Valha-nos o reformismo revolucionário.
A administração
federal, cuja composição policlassista expressa a união de correntes
sociopolíticas pela democracia e contra o fascismo, tem conseguido evitar o
brete em que tenta metê-la o rentismo alavancado pelo Banco Central e o
conservadorismo majoritário do Congresso. Embora a mídia corporativa pressione
pela continuidade dos juros altos e para bloquear ações solidárias do Estado
participativo, o governo Lula implanta políticas comprometidas com a nação.
Sua presença forte na
tragédia sulista sinaliza uma liderança engajada na passagem das demonstrações
nacionalistas, de viés carnavalesco, para um nacionalismo com um conteúdo
humanitário que enaltece a ciência e cura o sofrimento da gente humilde. Sem isso,
o questionamento do paradigma sistêmico do modo de produção e consumo
hegemônicos, sobre pilares da concorrência e acumulação extrativistas, vira um
discurso doutrinário e maximalista que corrói a credibilidade
político-ideológica da esquerda.
A luta cidadã não é
travada numa arena ideal, mas sob o peso das décadas de monetarismo sobre a
subjetivação e a cosmovisão do povo. No Brasil, no dia de descanso, o programa
inviável numa TV civilizada “Domingão com Hulk” ocupa o imaginário periférico aos
moldes neopentecostais, com soluções mágicas e individualistas. Com uma mão
pega milhões dos pobres durante quatro semanas e, por sorteio, devolve com a
outra mão hum milhão no início de cada mês, de forma demagógica e hipócrita.

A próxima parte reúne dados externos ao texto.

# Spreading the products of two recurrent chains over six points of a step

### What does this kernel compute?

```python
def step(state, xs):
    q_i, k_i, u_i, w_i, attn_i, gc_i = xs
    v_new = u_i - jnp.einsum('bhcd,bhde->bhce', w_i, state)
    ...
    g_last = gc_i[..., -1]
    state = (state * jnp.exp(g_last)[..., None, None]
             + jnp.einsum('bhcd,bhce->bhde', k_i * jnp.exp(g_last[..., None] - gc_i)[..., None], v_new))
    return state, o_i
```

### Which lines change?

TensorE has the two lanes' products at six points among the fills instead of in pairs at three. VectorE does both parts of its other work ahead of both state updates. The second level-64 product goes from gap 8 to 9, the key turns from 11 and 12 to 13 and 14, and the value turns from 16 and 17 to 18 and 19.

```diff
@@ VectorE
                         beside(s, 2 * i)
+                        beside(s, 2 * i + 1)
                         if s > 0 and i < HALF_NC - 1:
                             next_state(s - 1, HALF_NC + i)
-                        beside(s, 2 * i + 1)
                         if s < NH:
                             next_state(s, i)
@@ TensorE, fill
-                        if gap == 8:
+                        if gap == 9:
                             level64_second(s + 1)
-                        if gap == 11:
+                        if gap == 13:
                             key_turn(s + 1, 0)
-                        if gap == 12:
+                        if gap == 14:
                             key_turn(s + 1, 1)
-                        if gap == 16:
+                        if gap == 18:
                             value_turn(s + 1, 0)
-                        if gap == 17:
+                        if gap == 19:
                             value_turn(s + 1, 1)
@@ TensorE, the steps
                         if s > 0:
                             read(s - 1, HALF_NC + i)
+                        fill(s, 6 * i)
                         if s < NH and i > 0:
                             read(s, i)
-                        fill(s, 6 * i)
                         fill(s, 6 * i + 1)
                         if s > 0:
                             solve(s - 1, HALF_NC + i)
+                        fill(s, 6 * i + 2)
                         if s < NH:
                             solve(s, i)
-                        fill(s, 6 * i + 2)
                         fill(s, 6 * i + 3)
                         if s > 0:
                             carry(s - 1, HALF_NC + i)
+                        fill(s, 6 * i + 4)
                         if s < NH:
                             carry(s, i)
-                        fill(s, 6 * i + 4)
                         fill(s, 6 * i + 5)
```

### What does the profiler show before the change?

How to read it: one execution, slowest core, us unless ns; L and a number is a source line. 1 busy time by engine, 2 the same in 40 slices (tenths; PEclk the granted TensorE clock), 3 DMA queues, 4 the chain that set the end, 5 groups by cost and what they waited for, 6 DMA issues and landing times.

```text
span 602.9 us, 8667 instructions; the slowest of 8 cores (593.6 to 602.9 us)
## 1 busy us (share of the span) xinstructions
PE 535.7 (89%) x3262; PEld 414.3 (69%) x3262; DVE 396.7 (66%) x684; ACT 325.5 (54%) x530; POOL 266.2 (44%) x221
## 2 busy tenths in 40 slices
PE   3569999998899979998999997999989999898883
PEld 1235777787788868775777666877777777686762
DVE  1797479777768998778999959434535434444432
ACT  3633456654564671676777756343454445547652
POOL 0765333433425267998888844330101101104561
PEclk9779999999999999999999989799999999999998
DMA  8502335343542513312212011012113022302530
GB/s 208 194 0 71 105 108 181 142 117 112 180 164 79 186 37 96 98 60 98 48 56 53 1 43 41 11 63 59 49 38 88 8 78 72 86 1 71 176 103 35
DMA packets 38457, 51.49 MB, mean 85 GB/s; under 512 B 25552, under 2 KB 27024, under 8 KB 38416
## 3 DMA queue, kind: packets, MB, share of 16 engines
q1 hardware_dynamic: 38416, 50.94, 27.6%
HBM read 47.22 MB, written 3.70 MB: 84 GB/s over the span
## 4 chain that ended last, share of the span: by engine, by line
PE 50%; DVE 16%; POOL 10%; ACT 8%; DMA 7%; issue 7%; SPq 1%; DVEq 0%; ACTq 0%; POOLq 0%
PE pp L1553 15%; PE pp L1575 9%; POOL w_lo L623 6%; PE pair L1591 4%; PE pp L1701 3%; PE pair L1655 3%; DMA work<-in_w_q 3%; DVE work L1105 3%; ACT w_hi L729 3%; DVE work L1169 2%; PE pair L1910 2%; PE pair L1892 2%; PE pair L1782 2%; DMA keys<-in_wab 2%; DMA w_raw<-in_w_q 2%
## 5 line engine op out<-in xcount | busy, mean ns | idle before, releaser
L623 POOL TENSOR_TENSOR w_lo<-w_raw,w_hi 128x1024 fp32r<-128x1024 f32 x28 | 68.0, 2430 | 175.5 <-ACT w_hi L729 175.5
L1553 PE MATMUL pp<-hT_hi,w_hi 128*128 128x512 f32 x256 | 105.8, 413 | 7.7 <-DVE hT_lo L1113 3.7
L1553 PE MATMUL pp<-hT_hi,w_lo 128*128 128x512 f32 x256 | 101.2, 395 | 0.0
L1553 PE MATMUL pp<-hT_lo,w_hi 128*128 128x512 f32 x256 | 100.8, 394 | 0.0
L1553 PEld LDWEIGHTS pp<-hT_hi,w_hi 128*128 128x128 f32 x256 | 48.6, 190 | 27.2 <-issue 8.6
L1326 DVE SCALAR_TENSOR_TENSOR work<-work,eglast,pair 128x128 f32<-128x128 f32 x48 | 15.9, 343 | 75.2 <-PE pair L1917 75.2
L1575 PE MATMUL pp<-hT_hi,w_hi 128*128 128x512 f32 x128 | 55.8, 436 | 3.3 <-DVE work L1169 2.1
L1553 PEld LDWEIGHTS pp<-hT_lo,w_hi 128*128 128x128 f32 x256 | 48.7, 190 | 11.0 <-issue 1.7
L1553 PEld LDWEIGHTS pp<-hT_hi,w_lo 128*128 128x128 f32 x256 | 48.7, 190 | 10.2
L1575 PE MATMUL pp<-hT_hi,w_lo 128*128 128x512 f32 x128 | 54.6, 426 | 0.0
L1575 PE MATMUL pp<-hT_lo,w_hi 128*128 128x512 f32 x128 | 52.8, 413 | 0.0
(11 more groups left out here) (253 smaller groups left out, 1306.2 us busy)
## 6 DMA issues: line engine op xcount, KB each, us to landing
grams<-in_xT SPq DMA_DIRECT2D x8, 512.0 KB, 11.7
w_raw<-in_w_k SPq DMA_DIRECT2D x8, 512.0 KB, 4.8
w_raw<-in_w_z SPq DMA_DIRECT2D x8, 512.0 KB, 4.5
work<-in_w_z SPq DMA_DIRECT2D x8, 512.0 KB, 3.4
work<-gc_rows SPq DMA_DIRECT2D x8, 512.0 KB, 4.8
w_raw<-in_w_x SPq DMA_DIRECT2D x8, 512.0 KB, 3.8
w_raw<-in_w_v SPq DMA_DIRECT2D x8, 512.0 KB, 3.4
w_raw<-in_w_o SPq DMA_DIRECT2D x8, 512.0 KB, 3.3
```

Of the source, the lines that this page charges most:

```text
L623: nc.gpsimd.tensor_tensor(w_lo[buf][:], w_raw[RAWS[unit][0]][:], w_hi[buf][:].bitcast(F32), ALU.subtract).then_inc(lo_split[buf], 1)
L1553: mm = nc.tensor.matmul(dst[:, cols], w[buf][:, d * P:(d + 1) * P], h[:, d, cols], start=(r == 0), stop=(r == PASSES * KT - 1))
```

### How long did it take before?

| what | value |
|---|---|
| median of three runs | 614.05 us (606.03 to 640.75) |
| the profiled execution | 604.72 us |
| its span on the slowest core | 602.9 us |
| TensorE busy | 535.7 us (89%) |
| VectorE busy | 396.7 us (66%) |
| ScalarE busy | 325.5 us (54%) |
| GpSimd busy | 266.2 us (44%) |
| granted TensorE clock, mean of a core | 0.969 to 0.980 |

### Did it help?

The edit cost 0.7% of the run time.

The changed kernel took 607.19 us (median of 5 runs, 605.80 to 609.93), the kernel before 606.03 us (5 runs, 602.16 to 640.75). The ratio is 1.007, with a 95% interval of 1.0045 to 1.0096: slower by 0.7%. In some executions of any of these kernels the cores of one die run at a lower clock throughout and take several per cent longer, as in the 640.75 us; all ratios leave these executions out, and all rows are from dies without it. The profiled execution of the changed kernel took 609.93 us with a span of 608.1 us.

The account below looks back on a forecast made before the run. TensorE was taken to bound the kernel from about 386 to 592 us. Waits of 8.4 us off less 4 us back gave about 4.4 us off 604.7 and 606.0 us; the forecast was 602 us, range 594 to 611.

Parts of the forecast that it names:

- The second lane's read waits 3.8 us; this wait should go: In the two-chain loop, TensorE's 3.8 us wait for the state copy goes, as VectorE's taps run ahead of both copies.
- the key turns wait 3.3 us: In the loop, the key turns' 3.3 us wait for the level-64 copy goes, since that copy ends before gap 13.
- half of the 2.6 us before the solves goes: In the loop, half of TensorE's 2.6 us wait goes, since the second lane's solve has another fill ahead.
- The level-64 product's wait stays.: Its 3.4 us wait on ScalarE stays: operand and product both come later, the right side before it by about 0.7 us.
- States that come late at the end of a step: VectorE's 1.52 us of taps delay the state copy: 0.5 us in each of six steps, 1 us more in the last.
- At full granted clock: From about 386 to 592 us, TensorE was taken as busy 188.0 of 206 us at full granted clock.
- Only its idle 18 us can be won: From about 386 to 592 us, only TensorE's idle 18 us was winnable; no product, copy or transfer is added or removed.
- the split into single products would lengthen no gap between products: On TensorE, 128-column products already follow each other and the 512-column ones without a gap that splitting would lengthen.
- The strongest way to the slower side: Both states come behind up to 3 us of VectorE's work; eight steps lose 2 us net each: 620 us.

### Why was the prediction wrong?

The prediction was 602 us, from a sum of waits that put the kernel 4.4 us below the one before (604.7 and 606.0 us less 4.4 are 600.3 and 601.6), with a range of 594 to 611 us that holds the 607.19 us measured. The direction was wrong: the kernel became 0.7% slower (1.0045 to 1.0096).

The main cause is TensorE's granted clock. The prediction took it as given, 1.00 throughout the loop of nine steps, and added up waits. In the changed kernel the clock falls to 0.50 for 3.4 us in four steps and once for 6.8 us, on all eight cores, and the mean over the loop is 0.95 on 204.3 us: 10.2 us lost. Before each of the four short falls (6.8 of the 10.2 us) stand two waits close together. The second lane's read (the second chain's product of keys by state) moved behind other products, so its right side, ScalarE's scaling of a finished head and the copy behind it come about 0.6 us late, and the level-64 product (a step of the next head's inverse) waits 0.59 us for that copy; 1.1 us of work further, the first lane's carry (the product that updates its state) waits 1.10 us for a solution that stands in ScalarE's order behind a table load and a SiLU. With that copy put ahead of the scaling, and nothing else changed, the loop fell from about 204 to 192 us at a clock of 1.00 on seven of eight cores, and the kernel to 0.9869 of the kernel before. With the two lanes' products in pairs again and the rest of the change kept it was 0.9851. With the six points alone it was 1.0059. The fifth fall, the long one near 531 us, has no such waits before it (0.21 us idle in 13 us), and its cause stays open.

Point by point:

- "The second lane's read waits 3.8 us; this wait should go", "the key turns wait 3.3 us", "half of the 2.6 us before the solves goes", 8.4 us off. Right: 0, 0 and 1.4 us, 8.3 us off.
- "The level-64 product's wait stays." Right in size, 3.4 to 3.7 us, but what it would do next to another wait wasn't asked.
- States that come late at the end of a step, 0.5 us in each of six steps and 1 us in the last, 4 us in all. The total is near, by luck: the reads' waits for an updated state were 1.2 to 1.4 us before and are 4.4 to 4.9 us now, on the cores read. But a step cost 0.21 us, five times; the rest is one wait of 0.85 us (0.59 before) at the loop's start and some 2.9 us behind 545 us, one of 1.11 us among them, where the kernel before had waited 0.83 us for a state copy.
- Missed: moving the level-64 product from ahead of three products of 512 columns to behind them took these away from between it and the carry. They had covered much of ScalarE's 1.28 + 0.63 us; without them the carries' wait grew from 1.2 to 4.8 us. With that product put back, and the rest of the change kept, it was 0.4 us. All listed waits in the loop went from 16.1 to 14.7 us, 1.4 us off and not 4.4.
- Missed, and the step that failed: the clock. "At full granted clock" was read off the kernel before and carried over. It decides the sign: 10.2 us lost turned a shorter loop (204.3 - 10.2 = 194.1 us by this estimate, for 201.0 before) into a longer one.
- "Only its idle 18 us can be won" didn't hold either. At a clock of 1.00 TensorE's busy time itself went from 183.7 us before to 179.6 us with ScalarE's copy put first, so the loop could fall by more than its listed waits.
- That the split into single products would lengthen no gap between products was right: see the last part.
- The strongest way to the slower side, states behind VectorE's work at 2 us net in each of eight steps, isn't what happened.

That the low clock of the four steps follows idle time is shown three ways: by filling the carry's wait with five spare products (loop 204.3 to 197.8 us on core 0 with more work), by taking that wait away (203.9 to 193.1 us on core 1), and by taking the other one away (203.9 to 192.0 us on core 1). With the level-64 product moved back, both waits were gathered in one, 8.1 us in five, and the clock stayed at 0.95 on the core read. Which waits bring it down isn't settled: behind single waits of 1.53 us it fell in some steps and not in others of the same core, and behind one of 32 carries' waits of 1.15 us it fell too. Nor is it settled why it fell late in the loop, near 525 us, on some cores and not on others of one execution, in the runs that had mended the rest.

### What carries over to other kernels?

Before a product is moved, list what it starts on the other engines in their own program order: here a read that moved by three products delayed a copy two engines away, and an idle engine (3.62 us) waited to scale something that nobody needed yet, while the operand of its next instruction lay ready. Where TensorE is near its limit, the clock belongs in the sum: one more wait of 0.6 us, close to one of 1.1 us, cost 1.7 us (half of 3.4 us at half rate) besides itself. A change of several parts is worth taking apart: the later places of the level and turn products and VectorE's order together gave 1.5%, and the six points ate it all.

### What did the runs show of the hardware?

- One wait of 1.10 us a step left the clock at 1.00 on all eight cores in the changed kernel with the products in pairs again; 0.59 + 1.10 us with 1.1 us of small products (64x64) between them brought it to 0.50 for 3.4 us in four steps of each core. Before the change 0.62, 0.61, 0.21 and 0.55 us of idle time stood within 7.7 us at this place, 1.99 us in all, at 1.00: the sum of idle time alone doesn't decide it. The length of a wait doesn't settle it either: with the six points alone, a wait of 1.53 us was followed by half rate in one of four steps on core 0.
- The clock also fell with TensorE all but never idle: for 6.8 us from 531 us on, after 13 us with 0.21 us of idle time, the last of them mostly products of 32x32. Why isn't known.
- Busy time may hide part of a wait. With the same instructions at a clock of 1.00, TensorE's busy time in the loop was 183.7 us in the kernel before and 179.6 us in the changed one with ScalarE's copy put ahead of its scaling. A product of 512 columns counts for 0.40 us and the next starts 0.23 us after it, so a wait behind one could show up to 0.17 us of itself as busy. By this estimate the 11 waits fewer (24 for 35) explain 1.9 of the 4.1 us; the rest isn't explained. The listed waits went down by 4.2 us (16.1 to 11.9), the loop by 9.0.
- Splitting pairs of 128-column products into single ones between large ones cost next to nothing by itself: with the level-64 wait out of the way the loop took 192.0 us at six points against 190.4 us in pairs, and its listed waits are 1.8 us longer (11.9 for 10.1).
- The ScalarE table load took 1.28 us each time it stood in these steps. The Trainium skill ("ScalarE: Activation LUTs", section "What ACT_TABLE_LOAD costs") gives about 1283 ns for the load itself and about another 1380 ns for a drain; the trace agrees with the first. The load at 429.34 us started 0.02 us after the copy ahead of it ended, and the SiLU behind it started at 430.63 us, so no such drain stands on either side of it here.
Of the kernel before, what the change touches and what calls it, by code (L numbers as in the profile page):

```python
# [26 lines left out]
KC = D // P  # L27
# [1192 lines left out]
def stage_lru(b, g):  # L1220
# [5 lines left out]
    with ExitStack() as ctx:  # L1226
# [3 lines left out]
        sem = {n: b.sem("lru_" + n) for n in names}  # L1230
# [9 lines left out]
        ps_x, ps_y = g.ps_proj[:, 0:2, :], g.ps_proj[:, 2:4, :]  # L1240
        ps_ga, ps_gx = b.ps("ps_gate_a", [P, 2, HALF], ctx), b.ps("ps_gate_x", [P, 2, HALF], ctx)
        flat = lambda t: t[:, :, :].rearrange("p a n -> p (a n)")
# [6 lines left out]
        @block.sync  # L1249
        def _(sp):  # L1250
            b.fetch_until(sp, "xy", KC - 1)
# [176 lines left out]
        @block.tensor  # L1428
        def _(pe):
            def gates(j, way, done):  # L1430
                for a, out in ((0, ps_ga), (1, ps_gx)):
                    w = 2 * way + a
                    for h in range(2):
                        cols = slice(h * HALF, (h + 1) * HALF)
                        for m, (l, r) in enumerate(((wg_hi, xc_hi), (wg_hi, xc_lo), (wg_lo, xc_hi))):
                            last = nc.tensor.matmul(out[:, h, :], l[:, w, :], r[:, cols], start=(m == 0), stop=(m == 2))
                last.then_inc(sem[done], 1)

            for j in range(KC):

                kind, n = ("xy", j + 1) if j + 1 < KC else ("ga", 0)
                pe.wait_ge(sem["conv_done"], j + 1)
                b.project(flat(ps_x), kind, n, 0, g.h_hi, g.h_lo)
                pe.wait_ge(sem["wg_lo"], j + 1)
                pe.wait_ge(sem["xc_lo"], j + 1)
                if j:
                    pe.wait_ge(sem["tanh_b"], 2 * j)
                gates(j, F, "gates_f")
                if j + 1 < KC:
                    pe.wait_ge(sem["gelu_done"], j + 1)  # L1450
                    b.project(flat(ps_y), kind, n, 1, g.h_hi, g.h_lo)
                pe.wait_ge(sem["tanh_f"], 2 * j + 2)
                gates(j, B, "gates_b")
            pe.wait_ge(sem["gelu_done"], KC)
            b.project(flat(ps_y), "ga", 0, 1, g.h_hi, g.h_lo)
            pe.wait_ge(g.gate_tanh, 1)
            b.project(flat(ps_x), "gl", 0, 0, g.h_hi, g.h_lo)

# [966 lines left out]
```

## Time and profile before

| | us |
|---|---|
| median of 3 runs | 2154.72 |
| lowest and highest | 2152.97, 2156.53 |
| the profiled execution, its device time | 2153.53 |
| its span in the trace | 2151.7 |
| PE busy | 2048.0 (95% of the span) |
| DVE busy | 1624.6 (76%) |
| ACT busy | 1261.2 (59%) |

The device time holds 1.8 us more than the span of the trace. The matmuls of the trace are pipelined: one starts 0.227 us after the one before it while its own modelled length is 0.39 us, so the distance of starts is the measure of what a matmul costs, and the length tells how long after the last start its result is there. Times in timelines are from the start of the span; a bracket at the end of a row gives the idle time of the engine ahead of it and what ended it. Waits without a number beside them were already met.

Enquanto a “Dança dos Famosos” estampa lições caricatas de meritocracia para
justificar as desigualdades, consolar os derrotados e premiar os vencedores.
Uma premeditada pedagogia da alienação e subordinação propaga os valores
do status quo para alimentar a apatia dos subalternos.
Michael Löwy, no
número dedicado à “Crise ecológica”, da revista Margem Esquerda (1°
semestre 2024), destaca: “A sociedade ecossocialista não ocorrerá naturalmente,
ela deve ser desenvolvida a partir das raízes profundas na realidade concreta e
também das asas da utopia, condutora do desejo de outra sociedade. A construção
envolve participação de seus militantes nas lutas por melhores condições de
vida. As vitórias parciais são aqui fundamentais, mas é importante que estejam
em sintonia com um projeto de outra sociedade, uma que seja socialmente justa,
ambientalmente responsável e solidária”.
Em resumo, somente
assim – da dialética do lugar e do espaço – surgirá a síntese superior de
liberdade e igualdade. Cabe à juventude e aos trabalhadores levarem a cabo a
tarefa de romper com os grilhões da dominação. A organização da solidariedade
ativa pelos partidos transformadores e movimentos populares é crucial para o
que podemos denominar “grande recusa”.